#### Task to carry out:
Start at the line in the entries below that contains "8. Vector and gpsimd, step i.", stop at the line that contains "10. psX and", and output exactly the lines in that span, both ends included.

(Stored entries)
________________________

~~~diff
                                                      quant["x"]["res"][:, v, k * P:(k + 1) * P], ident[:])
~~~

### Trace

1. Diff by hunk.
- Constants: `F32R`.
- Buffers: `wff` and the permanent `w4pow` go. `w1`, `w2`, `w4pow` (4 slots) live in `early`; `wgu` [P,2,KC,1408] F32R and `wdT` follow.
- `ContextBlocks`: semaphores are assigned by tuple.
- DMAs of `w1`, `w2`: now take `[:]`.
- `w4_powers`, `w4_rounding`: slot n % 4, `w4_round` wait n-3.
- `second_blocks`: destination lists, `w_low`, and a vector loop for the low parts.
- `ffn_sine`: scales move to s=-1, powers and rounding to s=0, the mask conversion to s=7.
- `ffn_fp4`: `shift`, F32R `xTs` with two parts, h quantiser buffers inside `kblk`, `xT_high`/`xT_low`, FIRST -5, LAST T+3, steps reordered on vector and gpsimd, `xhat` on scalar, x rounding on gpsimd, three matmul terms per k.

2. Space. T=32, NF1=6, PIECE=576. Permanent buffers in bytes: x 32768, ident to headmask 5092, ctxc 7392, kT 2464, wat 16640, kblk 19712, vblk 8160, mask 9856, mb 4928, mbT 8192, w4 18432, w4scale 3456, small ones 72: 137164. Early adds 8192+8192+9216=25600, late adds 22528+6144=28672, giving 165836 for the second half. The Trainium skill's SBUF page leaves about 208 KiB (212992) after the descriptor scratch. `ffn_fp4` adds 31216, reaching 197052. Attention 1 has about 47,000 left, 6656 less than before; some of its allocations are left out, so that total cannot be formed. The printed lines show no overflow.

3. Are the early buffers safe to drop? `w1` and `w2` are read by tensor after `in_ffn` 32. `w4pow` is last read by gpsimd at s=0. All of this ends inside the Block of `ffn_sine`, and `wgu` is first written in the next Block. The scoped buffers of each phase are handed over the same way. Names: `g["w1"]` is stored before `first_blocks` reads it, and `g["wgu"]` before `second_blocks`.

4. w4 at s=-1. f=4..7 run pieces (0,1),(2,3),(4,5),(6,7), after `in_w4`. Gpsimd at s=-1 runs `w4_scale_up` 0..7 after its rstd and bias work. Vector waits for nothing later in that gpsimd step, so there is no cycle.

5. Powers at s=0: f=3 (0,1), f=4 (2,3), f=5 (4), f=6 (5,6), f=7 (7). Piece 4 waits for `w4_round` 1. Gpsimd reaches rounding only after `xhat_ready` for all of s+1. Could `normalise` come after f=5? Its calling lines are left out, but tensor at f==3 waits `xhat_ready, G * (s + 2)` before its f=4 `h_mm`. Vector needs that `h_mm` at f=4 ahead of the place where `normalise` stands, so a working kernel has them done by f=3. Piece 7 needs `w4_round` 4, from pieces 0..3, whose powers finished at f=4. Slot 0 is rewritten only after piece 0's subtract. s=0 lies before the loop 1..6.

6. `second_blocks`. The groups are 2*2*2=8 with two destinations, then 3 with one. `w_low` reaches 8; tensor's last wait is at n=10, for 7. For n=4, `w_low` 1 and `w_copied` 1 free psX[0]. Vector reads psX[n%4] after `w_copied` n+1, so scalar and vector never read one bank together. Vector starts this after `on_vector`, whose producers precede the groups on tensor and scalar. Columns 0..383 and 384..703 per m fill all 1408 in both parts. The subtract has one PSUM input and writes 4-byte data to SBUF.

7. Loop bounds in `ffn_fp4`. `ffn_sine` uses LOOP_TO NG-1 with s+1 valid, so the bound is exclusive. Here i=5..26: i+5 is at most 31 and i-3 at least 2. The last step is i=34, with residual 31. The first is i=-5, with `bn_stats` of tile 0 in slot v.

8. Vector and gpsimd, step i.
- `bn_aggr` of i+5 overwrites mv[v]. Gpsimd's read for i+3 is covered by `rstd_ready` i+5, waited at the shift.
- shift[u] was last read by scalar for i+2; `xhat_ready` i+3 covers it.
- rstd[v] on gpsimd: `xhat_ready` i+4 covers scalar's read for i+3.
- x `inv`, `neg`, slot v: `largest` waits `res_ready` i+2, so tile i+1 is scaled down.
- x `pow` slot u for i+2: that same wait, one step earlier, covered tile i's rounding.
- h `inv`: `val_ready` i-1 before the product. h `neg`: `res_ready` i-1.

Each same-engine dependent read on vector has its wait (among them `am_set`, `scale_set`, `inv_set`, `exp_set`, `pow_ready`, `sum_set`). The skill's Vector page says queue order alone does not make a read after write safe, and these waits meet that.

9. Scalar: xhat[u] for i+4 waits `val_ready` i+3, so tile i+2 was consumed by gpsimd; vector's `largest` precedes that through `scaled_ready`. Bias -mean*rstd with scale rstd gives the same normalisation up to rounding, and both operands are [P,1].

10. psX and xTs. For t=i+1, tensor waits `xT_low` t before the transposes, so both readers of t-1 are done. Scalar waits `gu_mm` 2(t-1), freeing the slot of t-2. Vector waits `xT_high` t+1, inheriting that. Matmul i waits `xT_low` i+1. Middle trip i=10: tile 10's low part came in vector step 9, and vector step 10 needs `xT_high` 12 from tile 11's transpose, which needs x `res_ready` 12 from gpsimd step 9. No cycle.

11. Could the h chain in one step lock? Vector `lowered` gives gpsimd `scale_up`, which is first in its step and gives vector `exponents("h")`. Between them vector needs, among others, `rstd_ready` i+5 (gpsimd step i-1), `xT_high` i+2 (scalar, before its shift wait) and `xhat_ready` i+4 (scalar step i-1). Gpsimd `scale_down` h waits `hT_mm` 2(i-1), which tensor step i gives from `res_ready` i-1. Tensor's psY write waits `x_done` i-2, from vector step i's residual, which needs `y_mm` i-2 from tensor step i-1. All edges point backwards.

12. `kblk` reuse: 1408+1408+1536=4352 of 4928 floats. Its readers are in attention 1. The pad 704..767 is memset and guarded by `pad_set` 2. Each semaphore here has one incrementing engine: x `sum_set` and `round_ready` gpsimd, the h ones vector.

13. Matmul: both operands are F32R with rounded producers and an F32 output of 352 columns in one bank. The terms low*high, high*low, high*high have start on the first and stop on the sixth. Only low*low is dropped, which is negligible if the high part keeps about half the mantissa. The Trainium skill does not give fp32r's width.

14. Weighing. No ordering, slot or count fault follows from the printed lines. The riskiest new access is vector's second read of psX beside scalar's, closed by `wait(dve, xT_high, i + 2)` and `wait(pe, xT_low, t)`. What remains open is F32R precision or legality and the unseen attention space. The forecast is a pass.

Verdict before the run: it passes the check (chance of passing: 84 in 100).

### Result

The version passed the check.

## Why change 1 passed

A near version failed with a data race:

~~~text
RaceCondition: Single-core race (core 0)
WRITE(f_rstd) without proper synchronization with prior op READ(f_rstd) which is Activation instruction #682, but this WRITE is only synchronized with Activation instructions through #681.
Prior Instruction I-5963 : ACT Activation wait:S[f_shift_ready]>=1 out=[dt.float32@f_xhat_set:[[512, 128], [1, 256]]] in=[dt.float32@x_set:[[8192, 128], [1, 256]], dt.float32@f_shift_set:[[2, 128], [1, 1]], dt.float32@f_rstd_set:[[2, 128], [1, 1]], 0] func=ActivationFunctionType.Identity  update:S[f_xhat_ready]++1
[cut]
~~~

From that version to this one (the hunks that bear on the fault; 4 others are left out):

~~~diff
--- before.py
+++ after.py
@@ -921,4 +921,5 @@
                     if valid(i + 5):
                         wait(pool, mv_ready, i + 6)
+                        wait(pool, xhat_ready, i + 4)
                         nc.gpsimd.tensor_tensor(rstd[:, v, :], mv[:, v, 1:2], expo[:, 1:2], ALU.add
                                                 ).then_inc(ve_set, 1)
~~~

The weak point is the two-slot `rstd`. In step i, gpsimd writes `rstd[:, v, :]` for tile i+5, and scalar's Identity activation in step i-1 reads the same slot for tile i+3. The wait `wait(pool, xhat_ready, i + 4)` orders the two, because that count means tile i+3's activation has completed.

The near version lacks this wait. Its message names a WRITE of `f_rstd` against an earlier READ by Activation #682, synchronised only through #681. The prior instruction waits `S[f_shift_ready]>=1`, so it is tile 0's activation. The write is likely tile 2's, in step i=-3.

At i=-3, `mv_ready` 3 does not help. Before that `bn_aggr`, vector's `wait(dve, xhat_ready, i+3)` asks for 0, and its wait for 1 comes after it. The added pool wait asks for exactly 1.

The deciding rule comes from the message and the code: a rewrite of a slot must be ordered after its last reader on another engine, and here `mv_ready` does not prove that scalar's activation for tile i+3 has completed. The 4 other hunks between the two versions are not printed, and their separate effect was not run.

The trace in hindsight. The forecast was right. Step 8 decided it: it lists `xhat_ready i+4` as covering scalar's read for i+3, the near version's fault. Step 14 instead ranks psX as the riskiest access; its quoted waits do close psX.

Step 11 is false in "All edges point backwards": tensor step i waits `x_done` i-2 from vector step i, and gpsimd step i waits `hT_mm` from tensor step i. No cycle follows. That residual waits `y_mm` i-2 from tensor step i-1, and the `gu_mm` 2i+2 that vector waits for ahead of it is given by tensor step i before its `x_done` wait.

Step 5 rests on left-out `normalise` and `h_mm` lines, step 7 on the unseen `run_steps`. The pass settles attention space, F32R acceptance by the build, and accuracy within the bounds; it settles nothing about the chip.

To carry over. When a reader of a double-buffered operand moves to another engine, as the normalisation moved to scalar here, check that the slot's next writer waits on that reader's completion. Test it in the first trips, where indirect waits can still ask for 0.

________________________

#### Solution:
8. Vector and gpsimd, step i.
- `bn_aggr` of i+5 overwrites mv[v]. Gpsimd's read for i+3 is covered by `rstd_ready` i+5, waited at the shift.
- shift[u] was last read by scalar for i+2; `xhat_ready` i+3 covers it.
- rstd[v] on gpsimd: `xhat_ready` i+4 covers scalar's read for i+3.
- x `inv`, `neg`, slot v: `largest` waits `res_ready` i+2, so tile i+1 is scaled down.
- x `pow` slot u for i+2: that same wait, one step earlier, covered tile i's rounding.
- h `inv`: `val_ready` i-1 before the product. h `neg`: `res_ready` i-1.

Each same-engine dependent read on vector has its wait (among them `am_set`, `scale_set`, `inv_set`, `exp_set`, `pow_ready`, `sum_set`). The skill's Vector page says queue order alone does not make a read after write safe, and these waits meet that.

9. Scalar: xhat[u] for i+4 waits `val_ready` i+3, so tile i+2 was consumed by gpsimd; vector's `largest` precedes that through `scaled_ready`. Bias -mean*rstd with scale rstd gives the same normalisation up to rounding, and both operands are [P,1].

10. psX and xTs. For t=i+1, tensor waits `xT_low` t before the transposes, so both readers of t-1 are done. Scalar waits `gu_mm` 2(t-1), freeing the slot of t-2. Vector waits `xT_high` t+1, inheriting that. Matmul i waits `xT_low` i+1. Middle trip i=10: tile 10's low part came in vector step 9, and vector step 10 needs `xT_high` 12 from tile 11's transpose, which needs x `res_ready` 12 from gpsimd step 9. No cycle.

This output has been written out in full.